Supplied information
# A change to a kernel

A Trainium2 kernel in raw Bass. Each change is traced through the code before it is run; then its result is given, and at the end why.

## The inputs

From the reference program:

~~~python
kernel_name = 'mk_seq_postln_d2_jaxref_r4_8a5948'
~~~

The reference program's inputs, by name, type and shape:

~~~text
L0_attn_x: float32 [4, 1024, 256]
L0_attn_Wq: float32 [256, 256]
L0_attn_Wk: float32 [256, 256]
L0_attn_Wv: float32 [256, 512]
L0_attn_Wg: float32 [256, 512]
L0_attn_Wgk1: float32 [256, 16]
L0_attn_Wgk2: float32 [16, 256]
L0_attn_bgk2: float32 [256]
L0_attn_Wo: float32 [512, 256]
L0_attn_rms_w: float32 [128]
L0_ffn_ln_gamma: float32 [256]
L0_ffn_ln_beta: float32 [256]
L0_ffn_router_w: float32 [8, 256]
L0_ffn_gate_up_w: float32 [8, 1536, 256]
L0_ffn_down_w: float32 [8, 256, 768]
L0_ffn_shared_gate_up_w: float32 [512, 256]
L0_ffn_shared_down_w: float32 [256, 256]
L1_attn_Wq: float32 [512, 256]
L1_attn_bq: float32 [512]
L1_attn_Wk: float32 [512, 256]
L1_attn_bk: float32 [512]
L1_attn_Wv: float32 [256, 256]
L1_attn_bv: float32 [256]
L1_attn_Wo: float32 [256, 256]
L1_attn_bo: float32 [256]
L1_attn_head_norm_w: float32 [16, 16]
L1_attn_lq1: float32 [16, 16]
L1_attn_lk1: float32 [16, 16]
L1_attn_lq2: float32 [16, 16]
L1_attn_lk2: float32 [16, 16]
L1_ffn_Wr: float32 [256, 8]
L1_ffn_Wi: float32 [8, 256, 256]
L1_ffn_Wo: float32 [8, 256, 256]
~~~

Task requirements
Send back exactly, with nothing added, the lines from the first line of the material above through the line holding "L1_attn_lk2: float32 [16, 16]"; both ends are included.

Output for this task
# A change to a kernel

A Trainium2 kernel in raw Bass. Each change is traced through the code before it is run; then its result is given, and at the end why.

## The inputs

From the reference program:

~~~python
kernel_name = 'mk_seq_postln_d2_jaxref_r4_8a5948'
~~~

The reference program's inputs, by name, type and shape:

~~~text
L0_attn_x: float32 [4, 1024, 256]
L0_attn_Wq: float32 [256, 256]
L0_attn_Wk: float32 [256, 256]
L0_attn_Wv: float32 [256, 512]
L0_attn_Wg: float32 [256, 512]
L0_attn_Wgk1: float32 [256, 16]
L0_attn_Wgk2: float32 [16, 256]
L0_attn_bgk2: float32 [256]
L0_attn_Wo: float32 [512, 256]
L0_attn_rms_w: float32 [128]
L0_ffn_ln_gamma: float32 [256]
L0_ffn_ln_beta: float32 [256]
L0_ffn_router_w: float32 [8, 256]
L0_ffn_gate_up_w: float32 [8, 1536, 256]
L0_ffn_down_w: float32 [8, 256, 768]
L0_ffn_shared_gate_up_w: float32 [512, 256]
L0_ffn_shared_down_w: float32 [256, 256]
L1_attn_Wq: float32 [512, 256]
L1_attn_bq: float32 [512]
L1_attn_Wk: float32 [512, 256]
L1_attn_bk: float32 [512]
L1_attn_Wv: float32 [256, 256]
L1_attn_bv: float32 [256]
L1_attn_Wo: float32 [256, 256]
L1_attn_bo: float32 [256]
L1_attn_head_norm_w: float32 [16, 16]
L1_attn_lq1: float32 [16, 16]
L1_attn_lk1: float32 [16, 16]
L1_attn_lq2: float32 [16, 16]
L1_attn_lk2: float32 [16, 16]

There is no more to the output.